▸ **Work task**: Copy each line of the records that includes "BANKS".

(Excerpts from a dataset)
-- Opening Marker --

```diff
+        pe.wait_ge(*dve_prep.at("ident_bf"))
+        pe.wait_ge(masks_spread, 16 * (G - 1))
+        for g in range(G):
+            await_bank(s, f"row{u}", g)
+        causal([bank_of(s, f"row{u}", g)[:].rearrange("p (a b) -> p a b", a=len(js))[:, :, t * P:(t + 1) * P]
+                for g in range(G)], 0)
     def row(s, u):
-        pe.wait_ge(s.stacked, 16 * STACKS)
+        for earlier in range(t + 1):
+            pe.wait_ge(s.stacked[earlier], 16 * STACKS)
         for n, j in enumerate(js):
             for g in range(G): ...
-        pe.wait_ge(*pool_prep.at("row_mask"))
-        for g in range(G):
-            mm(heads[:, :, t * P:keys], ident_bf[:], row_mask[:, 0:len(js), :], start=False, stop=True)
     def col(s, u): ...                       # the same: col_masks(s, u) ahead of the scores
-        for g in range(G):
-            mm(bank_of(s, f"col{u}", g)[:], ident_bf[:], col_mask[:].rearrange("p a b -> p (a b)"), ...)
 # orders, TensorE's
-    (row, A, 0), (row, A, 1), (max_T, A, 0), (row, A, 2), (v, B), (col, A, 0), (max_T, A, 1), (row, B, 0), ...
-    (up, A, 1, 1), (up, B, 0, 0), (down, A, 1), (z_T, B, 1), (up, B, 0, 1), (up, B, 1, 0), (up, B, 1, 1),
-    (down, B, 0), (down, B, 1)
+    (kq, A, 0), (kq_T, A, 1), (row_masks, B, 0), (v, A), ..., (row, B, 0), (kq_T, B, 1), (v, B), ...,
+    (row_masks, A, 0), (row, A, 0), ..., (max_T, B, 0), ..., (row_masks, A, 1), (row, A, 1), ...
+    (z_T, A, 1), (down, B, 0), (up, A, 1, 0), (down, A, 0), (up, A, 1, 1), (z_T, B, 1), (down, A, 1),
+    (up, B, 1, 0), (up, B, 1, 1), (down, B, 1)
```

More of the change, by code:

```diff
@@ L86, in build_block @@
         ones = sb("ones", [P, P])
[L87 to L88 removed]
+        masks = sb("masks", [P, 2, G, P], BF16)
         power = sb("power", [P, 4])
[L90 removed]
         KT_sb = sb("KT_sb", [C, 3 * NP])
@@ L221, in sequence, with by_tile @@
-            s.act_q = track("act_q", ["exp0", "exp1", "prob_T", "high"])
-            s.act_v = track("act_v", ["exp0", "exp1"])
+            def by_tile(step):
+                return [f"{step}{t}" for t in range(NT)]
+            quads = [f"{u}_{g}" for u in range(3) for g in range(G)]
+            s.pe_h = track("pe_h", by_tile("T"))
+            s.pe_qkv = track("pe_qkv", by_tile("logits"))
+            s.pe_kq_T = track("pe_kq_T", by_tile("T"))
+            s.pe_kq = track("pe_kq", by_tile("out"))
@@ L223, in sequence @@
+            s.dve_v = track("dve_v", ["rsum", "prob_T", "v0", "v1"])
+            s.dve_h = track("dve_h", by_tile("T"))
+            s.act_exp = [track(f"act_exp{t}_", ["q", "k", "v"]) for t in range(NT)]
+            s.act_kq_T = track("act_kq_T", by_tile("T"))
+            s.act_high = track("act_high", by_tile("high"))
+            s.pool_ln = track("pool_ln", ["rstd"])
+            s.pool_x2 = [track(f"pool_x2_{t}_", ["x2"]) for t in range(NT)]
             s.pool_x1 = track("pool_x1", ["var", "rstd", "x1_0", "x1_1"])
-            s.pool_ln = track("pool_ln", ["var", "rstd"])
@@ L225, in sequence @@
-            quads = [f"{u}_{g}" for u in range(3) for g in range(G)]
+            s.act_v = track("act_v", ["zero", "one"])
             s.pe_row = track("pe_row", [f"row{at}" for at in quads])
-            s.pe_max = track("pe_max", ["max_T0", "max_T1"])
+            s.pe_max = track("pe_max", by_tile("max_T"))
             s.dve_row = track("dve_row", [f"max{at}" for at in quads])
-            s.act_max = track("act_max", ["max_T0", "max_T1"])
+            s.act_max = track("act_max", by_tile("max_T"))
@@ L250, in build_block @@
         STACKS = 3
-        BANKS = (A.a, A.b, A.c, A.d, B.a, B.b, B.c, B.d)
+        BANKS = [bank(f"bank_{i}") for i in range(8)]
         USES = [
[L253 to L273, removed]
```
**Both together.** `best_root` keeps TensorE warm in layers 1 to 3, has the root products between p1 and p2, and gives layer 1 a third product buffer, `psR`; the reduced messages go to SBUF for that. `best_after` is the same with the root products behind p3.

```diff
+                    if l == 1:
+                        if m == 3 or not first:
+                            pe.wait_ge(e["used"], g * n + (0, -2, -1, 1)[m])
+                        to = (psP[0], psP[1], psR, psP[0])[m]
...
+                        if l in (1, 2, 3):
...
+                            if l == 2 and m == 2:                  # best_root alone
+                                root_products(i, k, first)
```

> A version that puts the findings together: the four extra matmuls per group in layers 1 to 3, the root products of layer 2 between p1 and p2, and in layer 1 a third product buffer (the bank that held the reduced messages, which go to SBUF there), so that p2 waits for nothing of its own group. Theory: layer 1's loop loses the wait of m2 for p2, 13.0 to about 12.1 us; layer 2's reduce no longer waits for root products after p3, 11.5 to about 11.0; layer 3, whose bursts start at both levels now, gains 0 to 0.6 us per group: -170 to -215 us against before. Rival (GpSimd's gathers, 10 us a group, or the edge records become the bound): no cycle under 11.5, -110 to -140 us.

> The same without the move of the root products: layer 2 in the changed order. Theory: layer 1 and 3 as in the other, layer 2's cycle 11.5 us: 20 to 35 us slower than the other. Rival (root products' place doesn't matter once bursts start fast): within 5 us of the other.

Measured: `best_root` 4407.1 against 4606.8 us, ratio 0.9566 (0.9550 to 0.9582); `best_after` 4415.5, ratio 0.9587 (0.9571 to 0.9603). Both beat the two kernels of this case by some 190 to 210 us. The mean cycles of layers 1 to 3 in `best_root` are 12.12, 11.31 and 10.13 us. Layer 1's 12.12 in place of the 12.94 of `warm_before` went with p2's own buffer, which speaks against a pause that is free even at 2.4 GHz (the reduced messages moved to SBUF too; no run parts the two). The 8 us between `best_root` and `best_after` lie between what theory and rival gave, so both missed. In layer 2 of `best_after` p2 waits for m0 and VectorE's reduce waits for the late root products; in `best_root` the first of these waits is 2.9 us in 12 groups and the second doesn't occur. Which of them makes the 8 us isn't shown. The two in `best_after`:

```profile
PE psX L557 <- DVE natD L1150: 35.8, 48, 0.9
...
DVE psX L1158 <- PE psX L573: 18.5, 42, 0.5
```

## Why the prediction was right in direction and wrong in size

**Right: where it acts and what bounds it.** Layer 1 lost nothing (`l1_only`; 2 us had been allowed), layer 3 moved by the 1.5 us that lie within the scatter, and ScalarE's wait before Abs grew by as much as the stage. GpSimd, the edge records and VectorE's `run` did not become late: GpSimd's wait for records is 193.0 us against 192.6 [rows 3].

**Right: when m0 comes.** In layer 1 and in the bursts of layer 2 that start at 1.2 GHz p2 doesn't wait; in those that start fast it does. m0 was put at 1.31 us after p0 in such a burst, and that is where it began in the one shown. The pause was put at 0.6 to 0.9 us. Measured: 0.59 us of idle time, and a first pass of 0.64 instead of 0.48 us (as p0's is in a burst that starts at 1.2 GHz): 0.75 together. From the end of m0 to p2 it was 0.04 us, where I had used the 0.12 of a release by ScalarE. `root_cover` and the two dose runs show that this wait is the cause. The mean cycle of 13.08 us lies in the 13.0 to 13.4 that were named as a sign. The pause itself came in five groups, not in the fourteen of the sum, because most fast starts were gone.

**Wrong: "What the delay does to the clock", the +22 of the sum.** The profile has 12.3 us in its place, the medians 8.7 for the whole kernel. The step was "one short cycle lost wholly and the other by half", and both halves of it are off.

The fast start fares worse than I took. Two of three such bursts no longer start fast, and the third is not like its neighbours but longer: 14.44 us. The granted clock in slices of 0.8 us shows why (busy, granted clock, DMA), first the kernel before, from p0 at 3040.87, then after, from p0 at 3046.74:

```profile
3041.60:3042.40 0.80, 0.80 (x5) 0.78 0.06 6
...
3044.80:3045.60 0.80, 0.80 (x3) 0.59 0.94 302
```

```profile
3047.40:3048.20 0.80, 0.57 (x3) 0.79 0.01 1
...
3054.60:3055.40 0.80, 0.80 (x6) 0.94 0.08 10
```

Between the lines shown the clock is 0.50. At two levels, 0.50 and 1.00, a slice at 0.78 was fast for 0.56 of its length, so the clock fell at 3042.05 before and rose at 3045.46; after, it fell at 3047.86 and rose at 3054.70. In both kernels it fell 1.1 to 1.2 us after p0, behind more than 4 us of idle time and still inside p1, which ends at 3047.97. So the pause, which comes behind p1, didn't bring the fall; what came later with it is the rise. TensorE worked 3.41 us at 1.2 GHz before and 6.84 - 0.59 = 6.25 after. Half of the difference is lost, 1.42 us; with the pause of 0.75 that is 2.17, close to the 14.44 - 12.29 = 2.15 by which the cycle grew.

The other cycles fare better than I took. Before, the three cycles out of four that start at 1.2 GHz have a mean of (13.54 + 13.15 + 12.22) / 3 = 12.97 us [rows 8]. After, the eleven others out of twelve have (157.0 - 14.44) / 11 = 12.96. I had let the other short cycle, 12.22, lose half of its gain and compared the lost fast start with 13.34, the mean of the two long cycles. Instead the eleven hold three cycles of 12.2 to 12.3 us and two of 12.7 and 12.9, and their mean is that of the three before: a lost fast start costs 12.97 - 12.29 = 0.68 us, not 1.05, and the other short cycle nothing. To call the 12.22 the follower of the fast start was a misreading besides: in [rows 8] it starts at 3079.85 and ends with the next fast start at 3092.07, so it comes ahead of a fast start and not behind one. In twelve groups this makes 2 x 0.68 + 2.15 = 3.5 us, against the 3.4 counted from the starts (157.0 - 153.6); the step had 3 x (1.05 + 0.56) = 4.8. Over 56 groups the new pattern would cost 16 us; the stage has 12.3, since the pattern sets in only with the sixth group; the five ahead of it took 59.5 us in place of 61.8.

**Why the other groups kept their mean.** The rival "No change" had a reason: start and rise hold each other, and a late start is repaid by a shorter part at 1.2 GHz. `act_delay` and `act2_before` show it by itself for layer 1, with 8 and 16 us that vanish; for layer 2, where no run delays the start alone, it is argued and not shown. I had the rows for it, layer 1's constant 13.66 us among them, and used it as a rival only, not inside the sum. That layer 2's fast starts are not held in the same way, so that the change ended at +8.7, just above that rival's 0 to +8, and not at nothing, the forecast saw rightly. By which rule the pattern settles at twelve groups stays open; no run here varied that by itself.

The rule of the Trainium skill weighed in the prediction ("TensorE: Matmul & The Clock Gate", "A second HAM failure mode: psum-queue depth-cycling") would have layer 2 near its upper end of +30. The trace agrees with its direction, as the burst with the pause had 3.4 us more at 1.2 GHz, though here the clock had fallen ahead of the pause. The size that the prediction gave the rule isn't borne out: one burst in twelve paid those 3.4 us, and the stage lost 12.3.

-- Closing Marker --

▸ **Exercise answer**:
-        BANKS = (A.a, A.b, A.c, A.d, B.a, B.b, B.c, B.d)
+        BANKS = [bank(f"bank_{i}") for i in range(8)]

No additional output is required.